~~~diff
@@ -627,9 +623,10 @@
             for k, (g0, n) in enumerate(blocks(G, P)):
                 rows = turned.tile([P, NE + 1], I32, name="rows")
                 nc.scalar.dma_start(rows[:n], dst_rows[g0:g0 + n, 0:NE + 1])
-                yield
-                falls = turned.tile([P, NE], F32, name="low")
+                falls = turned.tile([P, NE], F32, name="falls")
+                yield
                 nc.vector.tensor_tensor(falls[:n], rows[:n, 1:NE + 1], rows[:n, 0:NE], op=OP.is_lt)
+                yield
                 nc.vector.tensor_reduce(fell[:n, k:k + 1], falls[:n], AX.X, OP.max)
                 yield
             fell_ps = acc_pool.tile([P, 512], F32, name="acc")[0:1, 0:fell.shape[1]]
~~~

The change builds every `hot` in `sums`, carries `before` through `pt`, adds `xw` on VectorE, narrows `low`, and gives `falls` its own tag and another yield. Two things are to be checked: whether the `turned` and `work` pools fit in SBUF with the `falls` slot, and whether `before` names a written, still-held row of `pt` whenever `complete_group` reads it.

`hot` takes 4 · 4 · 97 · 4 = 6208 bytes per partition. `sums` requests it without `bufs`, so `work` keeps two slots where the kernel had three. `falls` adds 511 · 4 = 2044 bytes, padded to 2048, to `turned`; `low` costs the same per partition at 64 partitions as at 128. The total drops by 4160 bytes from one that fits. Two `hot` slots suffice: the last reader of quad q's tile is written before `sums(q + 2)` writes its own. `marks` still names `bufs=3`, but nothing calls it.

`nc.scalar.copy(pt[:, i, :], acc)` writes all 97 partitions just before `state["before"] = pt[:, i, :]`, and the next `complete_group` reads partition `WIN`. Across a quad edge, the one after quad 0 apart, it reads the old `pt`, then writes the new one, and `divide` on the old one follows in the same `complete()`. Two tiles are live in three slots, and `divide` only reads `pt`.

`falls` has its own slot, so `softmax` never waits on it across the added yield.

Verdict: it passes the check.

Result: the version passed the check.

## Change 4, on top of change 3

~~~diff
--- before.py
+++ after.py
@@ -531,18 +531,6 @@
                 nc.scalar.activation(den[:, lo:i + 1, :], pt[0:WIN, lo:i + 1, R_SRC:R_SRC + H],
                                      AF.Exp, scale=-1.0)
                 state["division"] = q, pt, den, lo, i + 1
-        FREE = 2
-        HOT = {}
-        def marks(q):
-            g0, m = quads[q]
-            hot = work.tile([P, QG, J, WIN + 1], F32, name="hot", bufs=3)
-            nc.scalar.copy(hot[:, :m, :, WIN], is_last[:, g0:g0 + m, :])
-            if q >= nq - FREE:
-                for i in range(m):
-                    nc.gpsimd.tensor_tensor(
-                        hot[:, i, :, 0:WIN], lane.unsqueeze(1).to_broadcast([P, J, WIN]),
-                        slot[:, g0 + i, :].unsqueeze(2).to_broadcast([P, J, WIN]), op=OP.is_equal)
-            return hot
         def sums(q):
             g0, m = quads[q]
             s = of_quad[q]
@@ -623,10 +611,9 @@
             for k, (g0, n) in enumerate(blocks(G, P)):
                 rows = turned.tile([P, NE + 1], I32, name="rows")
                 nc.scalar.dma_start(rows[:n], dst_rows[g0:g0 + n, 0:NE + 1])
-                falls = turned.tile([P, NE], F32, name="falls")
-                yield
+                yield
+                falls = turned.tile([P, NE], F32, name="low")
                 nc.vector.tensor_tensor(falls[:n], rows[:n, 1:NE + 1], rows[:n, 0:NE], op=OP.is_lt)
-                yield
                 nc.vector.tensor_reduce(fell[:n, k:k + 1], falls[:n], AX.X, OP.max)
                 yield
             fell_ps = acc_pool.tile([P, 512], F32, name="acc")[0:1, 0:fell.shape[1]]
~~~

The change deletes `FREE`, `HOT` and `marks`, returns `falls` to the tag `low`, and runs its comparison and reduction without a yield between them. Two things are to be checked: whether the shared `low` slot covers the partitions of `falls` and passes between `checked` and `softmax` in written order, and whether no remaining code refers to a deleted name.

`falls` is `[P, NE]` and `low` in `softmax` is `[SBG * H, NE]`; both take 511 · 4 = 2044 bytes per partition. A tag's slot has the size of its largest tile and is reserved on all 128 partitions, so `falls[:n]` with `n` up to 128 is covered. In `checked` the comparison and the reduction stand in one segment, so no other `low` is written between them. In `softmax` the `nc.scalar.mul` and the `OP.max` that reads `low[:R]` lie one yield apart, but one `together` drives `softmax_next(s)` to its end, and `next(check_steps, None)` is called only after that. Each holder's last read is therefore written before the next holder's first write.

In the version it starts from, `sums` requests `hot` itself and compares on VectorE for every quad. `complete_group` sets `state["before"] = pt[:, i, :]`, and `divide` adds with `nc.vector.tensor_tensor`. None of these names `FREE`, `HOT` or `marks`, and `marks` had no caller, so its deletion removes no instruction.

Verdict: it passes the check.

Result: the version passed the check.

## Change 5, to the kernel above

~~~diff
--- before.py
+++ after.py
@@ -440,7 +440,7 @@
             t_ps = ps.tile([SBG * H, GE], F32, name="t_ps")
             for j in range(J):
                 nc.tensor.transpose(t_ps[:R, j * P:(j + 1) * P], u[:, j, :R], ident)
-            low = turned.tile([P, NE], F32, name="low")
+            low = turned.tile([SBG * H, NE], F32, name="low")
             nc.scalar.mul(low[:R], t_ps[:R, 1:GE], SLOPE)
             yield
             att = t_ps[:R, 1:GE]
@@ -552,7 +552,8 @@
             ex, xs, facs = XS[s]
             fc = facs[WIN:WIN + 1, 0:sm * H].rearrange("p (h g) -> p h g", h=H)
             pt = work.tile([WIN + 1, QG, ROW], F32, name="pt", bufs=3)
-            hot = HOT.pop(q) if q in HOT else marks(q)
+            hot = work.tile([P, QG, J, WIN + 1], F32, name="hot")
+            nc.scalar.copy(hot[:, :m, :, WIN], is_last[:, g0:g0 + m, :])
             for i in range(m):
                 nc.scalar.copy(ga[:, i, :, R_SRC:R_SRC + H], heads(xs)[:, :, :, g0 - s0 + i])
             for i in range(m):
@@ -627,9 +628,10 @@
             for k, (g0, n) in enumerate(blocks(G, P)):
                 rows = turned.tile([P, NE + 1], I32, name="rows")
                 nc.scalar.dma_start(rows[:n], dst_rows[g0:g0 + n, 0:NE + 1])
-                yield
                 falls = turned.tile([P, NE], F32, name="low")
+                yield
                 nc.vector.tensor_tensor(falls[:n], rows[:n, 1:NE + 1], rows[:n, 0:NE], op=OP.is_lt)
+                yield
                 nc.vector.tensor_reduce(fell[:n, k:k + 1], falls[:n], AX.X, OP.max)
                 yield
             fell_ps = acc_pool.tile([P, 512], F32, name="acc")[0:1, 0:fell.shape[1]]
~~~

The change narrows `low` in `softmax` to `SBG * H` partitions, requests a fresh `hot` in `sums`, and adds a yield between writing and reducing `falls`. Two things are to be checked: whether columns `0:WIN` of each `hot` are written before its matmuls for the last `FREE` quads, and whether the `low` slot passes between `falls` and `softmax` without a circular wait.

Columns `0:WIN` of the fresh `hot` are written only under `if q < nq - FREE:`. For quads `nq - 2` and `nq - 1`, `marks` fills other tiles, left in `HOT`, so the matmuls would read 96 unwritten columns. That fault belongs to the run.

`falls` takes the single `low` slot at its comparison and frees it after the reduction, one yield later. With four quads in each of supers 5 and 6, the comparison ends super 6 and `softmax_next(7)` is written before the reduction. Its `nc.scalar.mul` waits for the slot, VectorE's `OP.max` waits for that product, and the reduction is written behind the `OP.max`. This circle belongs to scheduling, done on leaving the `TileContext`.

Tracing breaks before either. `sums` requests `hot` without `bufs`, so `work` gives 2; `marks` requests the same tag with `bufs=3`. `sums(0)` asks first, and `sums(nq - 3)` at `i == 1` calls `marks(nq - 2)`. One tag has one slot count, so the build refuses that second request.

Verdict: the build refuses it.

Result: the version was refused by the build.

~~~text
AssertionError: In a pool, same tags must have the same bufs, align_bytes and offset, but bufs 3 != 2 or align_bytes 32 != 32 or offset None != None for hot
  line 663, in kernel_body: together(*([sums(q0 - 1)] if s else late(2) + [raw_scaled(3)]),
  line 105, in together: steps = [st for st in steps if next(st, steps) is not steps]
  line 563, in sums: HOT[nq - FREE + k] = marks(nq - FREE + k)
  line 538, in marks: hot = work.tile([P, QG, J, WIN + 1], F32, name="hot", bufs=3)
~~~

* * *

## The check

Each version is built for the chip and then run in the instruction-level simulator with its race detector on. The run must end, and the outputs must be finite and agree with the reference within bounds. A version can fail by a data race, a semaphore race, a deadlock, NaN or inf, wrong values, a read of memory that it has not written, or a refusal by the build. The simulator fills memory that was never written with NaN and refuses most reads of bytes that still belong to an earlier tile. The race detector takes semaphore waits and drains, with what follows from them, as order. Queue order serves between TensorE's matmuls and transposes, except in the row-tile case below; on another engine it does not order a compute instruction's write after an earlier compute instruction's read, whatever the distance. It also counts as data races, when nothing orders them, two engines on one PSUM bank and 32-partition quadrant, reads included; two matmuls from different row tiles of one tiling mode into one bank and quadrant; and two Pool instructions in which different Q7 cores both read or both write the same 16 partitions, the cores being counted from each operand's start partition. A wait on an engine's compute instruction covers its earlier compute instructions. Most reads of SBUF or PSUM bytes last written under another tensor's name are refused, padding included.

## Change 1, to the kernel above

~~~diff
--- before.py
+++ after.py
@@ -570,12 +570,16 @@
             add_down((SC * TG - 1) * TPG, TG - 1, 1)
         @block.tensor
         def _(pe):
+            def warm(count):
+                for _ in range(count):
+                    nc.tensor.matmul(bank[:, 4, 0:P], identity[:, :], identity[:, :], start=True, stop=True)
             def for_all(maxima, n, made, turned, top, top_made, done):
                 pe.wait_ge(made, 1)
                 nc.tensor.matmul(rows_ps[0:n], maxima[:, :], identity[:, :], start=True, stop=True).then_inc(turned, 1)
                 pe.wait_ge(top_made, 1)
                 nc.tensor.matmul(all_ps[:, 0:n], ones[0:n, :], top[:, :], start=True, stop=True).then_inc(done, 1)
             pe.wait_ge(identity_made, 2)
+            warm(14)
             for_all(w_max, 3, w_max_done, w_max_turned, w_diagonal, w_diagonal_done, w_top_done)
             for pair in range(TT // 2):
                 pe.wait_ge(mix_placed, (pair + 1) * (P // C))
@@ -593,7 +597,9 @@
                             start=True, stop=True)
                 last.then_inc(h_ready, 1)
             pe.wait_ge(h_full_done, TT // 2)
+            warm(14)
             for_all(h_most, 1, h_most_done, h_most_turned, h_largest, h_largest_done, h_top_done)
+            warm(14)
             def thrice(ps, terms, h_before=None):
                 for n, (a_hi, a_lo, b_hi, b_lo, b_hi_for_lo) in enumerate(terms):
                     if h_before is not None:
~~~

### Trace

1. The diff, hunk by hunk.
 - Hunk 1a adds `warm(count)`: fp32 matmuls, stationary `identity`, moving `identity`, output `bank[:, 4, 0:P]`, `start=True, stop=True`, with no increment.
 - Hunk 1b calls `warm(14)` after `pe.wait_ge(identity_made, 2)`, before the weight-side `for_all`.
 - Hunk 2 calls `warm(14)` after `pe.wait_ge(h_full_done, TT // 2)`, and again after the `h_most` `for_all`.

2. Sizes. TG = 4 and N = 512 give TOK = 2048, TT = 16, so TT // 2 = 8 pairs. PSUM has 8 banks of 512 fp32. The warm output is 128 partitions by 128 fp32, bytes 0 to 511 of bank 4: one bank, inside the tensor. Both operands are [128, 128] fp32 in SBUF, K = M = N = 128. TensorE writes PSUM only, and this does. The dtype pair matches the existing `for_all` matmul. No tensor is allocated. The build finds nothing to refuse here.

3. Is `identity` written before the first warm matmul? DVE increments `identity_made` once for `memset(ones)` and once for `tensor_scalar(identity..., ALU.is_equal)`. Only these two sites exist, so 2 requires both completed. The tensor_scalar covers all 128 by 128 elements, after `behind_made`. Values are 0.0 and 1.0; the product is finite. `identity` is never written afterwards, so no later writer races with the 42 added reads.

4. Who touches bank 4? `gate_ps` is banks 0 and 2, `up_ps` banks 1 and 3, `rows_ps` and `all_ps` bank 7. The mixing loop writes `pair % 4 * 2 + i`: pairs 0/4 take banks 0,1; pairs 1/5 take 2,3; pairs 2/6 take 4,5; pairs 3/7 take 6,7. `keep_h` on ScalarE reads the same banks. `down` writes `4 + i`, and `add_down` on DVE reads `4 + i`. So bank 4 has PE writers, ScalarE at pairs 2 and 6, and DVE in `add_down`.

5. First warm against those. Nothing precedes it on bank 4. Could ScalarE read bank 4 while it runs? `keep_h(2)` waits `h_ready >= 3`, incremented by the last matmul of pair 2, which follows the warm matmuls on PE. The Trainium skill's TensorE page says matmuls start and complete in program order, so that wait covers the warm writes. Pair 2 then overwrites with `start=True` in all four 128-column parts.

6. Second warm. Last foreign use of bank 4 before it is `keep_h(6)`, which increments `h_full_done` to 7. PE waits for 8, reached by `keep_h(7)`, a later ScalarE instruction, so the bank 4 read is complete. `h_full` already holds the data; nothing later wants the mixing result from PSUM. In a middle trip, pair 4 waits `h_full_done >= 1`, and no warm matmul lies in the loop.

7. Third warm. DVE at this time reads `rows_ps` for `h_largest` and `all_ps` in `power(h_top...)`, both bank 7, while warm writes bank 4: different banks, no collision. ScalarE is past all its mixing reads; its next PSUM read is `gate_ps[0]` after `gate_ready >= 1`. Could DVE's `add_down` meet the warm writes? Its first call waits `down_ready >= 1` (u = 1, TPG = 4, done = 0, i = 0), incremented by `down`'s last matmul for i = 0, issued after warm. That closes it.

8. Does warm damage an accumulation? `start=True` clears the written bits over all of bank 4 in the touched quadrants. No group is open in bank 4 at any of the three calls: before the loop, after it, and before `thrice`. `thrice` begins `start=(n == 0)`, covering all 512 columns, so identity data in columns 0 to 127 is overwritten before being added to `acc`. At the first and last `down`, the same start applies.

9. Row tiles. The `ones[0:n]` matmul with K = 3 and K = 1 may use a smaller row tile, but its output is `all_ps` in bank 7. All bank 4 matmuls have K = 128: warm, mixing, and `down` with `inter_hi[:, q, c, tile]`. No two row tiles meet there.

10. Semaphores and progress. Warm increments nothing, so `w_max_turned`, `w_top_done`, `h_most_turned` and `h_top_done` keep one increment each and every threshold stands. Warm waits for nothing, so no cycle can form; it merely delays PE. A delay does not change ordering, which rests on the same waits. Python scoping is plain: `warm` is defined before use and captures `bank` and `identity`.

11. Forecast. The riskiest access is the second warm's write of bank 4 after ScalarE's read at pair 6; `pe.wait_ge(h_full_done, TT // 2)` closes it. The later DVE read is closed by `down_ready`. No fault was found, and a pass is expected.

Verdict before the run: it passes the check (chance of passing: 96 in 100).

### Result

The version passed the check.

Exercise: Check each line of the listing above for the string "slots", then give how many lines have it. No other text.

Answer to this exercise: 2